Hubject & Smartlab join forces for Plug&Charge eRoaming
Hubject and the European platform e-clearing.net, initiated by Smartlab and the foundation ElaadNL, are cooperating with immediate effect to spread the Plug&Charge technology. The aim is to make “seamless charging” available to all Hubject, Smartlab and e-clearing.net partners.
Hubject and Smartlab are united by the business model of creating services and products around electric mobility for energy providers and companies in Germany. Smartlab’s successes include Ladenetz.de, a public charging network with more than 10,000 charging points, and e-clearing.net, the largest eRoaming platform alongside Hubject and its Intercharge network.
Through their cooperation, the players now want to accelerate the introduction of Plug&Charge. This is known to be an automatic authentication and charging authorisation based on the ISO 15118 standard. Plug&Charge is supposed to make RFID cards and mobile apps superfluous by having the vehicle communicate directly with the charging station.
Smartlab wants to offer Plug&Charge to several hundred municipal utilities in Germany as part of the cooperation. Against this background, the municipal utilities will be able to issue secure charging certificates together with Smartlab in the future – so-called sub or Leaf certificates. “For the implementation, we are creating a new special municipal utility and ladebusiness product so that the energy supplier and ladebusiness contract is transferred to the car and the driver can authenticate himself directly,” Smartlab Managing Director Mark Walcher elaborates.
Smartlab Innovationsgesellschaft, based in Aachen, operates the Ladenetz.de network, through which mainly municipal utilities offer their public charging points, as well as the Ladenetz.de Business-Partner network, in which companies offer their own employee or customer charging points as public charging points at certain times in their car parks.
In addition, there is the European initiative e-clearing.net by Smartlab and the ElaadNL foundation, which sees itself as an open B2B platform and enables cross-border interoperability in charging.
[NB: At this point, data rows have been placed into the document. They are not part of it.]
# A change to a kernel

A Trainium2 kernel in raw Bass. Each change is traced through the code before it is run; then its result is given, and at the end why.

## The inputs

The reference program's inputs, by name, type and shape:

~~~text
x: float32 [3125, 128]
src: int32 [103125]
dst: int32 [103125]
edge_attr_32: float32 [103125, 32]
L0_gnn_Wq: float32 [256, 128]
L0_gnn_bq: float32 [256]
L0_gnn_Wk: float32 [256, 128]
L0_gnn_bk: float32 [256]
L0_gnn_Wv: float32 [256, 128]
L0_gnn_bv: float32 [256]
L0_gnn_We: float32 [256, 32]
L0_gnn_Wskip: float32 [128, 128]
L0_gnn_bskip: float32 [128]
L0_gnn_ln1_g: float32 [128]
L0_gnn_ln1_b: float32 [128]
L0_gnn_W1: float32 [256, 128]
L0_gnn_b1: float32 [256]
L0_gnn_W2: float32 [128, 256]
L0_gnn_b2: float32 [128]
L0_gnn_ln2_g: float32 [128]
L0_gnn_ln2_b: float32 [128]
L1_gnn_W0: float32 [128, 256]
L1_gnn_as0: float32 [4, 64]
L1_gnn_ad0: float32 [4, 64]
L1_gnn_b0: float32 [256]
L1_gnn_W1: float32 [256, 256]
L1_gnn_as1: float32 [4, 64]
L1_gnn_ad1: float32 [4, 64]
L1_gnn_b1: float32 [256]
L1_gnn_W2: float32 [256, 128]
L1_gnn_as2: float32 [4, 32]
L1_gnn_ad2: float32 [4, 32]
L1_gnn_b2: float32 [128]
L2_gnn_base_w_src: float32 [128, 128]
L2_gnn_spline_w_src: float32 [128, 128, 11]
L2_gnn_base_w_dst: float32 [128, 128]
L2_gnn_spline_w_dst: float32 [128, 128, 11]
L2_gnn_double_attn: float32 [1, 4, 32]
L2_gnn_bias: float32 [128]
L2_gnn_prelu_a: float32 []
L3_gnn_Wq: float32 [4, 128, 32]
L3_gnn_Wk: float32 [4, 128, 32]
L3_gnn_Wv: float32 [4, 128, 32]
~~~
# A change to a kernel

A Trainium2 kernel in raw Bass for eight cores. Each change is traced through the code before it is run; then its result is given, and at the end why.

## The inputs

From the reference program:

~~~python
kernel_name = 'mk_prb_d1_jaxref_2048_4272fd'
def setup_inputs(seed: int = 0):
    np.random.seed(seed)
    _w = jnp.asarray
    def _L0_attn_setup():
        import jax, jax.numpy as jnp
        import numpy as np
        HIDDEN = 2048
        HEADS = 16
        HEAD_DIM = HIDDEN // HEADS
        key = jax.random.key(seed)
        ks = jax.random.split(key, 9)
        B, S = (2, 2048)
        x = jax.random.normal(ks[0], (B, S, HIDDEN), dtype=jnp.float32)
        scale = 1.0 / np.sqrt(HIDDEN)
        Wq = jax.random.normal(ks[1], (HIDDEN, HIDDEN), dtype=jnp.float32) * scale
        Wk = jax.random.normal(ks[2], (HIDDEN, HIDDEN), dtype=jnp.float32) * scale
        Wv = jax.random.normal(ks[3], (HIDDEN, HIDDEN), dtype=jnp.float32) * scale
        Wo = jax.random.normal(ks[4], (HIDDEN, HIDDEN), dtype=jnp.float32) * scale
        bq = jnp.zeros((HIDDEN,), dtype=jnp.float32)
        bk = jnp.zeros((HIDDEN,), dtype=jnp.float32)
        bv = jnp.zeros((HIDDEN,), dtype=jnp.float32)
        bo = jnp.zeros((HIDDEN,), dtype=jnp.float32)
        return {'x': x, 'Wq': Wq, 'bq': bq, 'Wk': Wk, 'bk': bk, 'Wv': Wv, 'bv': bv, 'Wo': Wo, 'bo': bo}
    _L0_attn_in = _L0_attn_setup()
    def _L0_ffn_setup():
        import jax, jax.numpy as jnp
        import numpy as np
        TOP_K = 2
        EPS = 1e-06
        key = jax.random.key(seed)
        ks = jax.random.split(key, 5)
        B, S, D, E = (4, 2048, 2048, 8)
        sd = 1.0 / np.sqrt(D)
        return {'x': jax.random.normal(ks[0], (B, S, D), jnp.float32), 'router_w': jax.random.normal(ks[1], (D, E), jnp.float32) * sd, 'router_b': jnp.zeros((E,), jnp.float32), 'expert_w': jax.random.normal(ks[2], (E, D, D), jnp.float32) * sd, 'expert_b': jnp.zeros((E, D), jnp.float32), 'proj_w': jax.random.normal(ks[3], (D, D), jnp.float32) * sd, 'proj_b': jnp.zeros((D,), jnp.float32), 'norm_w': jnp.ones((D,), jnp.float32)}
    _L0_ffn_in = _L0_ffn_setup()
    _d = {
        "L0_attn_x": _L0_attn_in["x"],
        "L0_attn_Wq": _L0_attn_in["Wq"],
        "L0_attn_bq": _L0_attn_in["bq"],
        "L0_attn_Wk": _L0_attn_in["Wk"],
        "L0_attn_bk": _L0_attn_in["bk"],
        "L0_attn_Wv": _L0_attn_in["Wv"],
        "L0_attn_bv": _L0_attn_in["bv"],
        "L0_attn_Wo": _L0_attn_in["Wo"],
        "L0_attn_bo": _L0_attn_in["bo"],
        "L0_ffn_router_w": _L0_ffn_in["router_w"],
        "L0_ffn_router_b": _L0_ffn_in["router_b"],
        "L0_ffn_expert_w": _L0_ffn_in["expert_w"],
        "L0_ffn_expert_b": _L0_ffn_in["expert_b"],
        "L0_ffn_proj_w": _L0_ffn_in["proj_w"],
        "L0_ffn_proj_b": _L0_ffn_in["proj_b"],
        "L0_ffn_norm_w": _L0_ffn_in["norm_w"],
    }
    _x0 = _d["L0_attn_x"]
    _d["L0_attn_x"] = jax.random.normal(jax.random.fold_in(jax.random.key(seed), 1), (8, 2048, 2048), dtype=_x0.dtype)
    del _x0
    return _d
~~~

Connected market partners benefit, among other things, from cross-network access to the entire charging infrastructure. The free protocols OCHP (Open Clearing House Protocol) and OCPI (Open Charge Point Interface Protocol) are used. Since August 2020, the platform’s activities have been coordinated by the newly founded e-clearing.net GmbH.
Hubject, meanwhile, says it has established a global cross-supplier charging network with more than 300,000 connected charging points and more than 960 B2B partners in 52 countries on four continents. Just a few weeks ago, the Berlin-based company renewed its roaming deal with Plugsurfing. Hubject was founded in 2012 and is a joint venture of BMW Group, Bosch, Mercedes-Benz, EnBW, Enel X, Innogy, Siemens and the Volkswagen Group.
“Together with Smartlab and the e-clearing.net platform, we are committed to making Plug&Charge accessible everywhere in Europe, and we believe this partnership will help us take seamless electric vehicle charging to a new level,” expresses Christian Hahn, CEO of Hubject. The Berlin-based company is already involved in several projects to test and implement Plug&Charge – for example in cooperation with Electrify America, with BayWa Mobility Solutions and very recently with Aral.
What Plug&Charge technology still needs to achieve a breakthrough is a large number of Plug&Charge-compatible cars.